High-profile credit breaches involving major corporations have been in the news lately. Home Depot, Dairy Queen, United Parcel Service, and JP Morgan were a few of the most recent victims. As a precaution, customers are advised to check their statements carefully for unusual activity. The companies whose customers were believed to be affected usually are offered free credit monitoring for a year.
This type of information theft has become so commonplace that Congress has been called upon to act. Rather than wait for Congress, there are several things you can do to protect your financial and personal information.
Pay with cash.
Cash is anonymous and protects you from identity theft or fraud. Servers will often take the credit card in a restaurant and leave to process the transaction. Paying with cash assures no exchange of personal information when your payment leaves the table. As a side benefit, using cash encourages frugal spending.
Protect your smartphone.
Today’s smartphones are part wallet, part telephone, and part computer. Your smartphone is a treasure trove of information to a thief. The phone grants access to your online banking, email, passwords to online accounts, and would allow a thief to reset all of your account passwords using your email account.

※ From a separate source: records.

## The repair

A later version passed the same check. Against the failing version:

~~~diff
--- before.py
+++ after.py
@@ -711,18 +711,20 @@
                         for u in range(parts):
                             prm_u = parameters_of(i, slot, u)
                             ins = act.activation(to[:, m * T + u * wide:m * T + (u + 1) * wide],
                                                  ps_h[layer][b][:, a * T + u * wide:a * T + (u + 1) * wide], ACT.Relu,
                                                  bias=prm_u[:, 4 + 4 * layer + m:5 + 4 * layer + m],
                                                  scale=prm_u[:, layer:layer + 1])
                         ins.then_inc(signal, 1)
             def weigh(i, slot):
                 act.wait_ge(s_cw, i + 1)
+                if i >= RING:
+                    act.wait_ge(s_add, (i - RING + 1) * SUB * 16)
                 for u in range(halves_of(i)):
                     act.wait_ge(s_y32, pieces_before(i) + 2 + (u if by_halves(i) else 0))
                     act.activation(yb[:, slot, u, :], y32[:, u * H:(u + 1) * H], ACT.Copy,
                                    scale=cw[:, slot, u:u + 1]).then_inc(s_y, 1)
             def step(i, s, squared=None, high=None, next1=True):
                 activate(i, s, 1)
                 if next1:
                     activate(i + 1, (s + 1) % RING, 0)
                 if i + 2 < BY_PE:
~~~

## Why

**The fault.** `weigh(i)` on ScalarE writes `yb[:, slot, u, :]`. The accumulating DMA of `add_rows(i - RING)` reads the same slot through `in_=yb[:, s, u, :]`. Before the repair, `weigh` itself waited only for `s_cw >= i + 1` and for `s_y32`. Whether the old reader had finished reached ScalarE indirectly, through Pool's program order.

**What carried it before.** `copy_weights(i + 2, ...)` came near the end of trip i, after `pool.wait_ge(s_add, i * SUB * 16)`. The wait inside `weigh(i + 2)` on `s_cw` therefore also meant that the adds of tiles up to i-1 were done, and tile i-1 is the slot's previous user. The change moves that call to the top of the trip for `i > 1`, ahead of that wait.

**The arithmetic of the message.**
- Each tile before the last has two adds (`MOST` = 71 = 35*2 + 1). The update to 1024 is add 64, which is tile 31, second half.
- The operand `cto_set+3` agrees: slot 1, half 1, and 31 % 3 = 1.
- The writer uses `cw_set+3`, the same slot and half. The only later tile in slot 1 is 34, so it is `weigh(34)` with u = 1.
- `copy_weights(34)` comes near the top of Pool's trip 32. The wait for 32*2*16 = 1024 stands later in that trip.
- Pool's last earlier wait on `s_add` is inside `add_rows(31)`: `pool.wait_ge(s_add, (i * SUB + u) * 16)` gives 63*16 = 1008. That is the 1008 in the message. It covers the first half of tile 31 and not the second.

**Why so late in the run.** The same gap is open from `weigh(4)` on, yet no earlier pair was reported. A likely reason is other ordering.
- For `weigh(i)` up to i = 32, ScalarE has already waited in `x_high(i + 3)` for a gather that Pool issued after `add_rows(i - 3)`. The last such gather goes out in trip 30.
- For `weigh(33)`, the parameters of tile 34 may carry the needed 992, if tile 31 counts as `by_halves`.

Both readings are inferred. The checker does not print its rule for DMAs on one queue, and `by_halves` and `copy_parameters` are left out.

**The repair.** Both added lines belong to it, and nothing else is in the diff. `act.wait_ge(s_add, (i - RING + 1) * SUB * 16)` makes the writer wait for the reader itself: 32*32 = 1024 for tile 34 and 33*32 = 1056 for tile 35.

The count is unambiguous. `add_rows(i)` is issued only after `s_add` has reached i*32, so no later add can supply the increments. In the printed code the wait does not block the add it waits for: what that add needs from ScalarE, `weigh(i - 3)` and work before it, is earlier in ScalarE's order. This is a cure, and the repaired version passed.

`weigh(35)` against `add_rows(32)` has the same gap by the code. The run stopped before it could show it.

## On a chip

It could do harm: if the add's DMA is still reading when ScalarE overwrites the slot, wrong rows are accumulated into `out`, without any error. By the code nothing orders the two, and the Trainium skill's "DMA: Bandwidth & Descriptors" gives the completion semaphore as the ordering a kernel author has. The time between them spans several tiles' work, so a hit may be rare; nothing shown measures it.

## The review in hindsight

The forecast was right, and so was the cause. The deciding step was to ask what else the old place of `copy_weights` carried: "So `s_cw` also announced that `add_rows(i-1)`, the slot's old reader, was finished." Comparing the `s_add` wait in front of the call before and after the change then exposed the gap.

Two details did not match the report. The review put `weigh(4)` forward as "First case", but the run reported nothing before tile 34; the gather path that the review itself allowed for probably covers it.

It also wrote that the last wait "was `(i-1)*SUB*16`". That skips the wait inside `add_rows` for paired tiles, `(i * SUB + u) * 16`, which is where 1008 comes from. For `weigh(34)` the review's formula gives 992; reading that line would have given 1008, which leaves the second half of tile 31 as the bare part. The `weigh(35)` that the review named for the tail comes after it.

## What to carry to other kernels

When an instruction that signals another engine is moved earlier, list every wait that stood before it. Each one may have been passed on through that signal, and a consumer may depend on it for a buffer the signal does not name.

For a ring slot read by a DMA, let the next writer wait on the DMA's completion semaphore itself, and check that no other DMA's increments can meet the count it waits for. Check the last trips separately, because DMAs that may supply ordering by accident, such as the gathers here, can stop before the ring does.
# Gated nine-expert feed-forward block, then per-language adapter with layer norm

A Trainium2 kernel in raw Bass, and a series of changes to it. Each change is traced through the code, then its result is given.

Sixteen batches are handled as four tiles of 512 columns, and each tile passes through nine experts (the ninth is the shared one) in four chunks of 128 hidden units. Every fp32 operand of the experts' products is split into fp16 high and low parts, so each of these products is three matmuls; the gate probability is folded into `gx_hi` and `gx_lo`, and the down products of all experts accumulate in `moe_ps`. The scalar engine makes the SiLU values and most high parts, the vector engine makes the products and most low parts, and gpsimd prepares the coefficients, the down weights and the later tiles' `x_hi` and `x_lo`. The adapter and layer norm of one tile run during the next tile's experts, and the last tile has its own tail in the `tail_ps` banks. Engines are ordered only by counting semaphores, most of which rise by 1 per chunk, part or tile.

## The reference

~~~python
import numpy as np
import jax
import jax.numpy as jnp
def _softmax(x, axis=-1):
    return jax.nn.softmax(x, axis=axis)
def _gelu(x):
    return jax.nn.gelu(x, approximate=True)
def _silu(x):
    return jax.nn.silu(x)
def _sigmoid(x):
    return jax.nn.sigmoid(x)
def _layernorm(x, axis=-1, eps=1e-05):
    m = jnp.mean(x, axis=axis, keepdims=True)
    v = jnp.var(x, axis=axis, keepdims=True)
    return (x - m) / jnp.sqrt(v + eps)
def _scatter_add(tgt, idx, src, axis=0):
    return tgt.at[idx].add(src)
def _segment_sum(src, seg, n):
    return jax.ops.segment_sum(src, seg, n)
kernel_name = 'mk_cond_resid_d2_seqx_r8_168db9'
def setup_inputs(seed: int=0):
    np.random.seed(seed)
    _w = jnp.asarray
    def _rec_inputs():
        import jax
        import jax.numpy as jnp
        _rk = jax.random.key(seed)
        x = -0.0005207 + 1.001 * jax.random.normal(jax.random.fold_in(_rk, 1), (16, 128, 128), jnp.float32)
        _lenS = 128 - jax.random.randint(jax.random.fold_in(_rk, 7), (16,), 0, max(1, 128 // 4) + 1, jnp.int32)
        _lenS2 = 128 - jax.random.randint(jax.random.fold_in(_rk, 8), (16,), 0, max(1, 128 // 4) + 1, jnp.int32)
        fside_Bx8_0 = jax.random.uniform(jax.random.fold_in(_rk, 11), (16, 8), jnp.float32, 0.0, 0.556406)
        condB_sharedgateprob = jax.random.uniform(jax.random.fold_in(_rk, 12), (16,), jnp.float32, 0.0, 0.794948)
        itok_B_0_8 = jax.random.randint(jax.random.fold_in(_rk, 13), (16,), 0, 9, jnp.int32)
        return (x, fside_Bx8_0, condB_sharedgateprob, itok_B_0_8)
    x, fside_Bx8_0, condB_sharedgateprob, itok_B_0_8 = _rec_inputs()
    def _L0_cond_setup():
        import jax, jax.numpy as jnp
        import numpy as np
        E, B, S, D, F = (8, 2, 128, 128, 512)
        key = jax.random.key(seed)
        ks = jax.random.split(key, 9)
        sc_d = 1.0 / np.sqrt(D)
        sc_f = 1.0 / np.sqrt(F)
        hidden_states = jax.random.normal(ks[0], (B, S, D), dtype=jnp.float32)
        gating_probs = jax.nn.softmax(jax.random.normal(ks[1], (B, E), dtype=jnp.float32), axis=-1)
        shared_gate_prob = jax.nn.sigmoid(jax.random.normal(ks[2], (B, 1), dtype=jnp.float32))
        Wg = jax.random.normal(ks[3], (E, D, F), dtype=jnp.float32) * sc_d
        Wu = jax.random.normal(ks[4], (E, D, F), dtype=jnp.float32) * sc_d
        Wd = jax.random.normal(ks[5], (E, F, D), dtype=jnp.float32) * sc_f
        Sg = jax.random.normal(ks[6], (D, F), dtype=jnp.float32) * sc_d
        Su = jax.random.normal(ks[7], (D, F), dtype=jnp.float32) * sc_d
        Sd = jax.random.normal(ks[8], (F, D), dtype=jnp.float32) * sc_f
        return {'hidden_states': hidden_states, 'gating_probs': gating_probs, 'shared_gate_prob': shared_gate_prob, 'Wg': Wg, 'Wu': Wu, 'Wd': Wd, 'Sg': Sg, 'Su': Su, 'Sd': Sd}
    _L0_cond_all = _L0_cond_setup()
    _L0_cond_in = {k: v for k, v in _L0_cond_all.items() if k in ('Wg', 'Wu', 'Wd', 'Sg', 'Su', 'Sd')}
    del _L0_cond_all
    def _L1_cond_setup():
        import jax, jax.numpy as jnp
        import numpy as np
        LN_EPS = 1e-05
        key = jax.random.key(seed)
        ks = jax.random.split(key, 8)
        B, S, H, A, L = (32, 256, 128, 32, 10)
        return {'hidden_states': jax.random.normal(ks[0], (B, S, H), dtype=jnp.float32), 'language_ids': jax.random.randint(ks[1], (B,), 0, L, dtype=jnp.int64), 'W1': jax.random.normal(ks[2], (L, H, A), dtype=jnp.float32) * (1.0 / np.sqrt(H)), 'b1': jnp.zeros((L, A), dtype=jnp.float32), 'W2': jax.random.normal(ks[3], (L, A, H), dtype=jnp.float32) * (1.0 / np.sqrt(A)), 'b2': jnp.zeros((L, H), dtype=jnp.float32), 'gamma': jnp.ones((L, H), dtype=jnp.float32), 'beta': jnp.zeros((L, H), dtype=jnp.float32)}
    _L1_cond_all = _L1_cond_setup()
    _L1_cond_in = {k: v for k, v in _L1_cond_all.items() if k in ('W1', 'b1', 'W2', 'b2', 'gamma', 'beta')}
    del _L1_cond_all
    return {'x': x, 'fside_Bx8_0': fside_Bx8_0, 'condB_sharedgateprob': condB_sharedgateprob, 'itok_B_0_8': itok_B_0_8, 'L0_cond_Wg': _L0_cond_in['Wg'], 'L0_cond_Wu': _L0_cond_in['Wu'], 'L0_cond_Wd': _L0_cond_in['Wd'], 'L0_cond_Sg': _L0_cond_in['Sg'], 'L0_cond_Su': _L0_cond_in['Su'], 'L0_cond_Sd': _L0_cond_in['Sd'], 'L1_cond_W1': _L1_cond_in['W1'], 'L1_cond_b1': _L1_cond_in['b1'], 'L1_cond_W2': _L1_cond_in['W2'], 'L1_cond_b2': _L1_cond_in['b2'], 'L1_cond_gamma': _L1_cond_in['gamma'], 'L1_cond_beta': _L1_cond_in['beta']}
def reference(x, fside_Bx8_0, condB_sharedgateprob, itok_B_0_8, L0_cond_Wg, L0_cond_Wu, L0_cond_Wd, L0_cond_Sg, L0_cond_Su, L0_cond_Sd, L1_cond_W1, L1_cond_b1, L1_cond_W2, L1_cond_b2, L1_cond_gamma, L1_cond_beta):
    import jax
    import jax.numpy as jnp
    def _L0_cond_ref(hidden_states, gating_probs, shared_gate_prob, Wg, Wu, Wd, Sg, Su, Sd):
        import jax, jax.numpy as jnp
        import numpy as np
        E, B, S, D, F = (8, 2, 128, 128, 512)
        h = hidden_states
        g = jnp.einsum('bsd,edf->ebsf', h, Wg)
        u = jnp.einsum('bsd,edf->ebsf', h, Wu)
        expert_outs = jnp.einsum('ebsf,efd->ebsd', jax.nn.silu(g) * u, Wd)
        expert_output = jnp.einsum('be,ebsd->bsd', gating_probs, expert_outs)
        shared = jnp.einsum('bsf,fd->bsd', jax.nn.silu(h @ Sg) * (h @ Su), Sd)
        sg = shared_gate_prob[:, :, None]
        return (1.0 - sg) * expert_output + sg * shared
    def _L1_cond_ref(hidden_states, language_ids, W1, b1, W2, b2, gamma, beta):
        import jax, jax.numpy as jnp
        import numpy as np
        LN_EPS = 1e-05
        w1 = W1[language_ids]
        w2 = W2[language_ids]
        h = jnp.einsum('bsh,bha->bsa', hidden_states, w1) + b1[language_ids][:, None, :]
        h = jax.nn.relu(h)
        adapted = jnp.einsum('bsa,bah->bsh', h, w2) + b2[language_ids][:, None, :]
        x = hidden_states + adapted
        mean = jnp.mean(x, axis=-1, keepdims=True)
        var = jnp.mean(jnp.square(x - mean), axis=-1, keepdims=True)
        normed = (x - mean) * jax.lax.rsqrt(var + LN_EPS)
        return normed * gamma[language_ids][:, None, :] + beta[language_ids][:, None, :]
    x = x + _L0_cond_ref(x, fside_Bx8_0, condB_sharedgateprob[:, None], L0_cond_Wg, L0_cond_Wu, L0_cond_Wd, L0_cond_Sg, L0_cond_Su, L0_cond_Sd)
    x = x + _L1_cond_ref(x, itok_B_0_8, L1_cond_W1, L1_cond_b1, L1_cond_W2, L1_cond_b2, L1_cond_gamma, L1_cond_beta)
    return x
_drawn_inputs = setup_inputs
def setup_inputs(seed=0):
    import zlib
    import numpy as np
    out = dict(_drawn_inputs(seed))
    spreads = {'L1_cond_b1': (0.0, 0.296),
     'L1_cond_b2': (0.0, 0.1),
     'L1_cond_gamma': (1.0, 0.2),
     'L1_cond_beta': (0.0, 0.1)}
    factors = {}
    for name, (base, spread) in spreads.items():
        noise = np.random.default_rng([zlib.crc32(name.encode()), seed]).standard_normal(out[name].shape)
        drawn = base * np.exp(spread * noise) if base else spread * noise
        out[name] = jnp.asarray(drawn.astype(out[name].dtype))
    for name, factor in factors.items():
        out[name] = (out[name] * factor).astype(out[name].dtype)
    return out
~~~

Most smartphones have the ability to encrypt the phone’s data and lock the screen so it can only be opened with a password. This is a simple and effective step to take to protect your most vulnerable information, yet only 38% of smartphone owners do this. Be sure to log out before closing applications – especially banking and bill payment apps. Never store login or password information in an app’s data-entry fields for easy access later.
Smart phones are easy to lose. An easy safeguard against a lost (or stolen) phone is to install a location-tracking app. Both Apple’s iPhone and Android phones have these apps. As an added precaution, you should set up your phone so that you can remotely erase its data. This service is available through most wireless carriers.
Check financial statements carefully.
This is good advice even if you’re not a potential victim of an information breach. Order a credit report from one of the reporting agencies every 4 months to check for unusual activity. Pay close attention to any new accounts that may have been opened since the last report. Be sure to review your bank and investment account statements each month.
Take the two-step approach.
Many financial institutions have begun to offer two-step verification in order to access your account. Typically this involves logging in with a password and then an additional security code is required before the account access is granted. The second code is sent to your email account or by text to your phone. Some institutions provide a physical code generator to ensure it is really the account owner who is logging in.
Follow smart email practices.
Never click through an alert from your financial institution even if you think you recognize the sender. Phishing scams are cleverly disguised to look legitimate. Go directly to your online account to see if they sent the alert and take any necessary action in the account. Never log into your accounts over “free WiFi” networks where hackers could collect your login information. It’s safer to purchase a hotspot from your wireless provider, or to subscribe to a hotspot provider, where networks are password protected and provide additional levels of security.
Consider what you share on social media.
Posting too much personal information online opens you up to identity theft, so it’s best to be thoughtful about the information you share. Thieves can build a profile of you based on trips you have taken, personality quizzes you complete, product pages you “liked,” and groups you joined. Scammers can use this information to send highly-targeted emails to you pretending to be someone you know or a business you trust. These “phishing” scam emails often include links to an infected website or opens a program that grants the thieves access to your computer or device.
It is nearly impossible to avoid the risk of identity theft completely. However, following these best practices can minimize your risk. If you detect unusual or fraudulent activity, notify the financial institution involved so they can freeze your account immediately. You may need to file a complaint with the Federal Trade Commission and your local police department.
- Security breaches at financial institutions and major stores make us all vulnerable to identity theft.
- Follow online security best practices to minimize the risk of having your information stolen electronically.
- Vigilance is the best protection. Be sure to monitor your statements and credit reports regularly.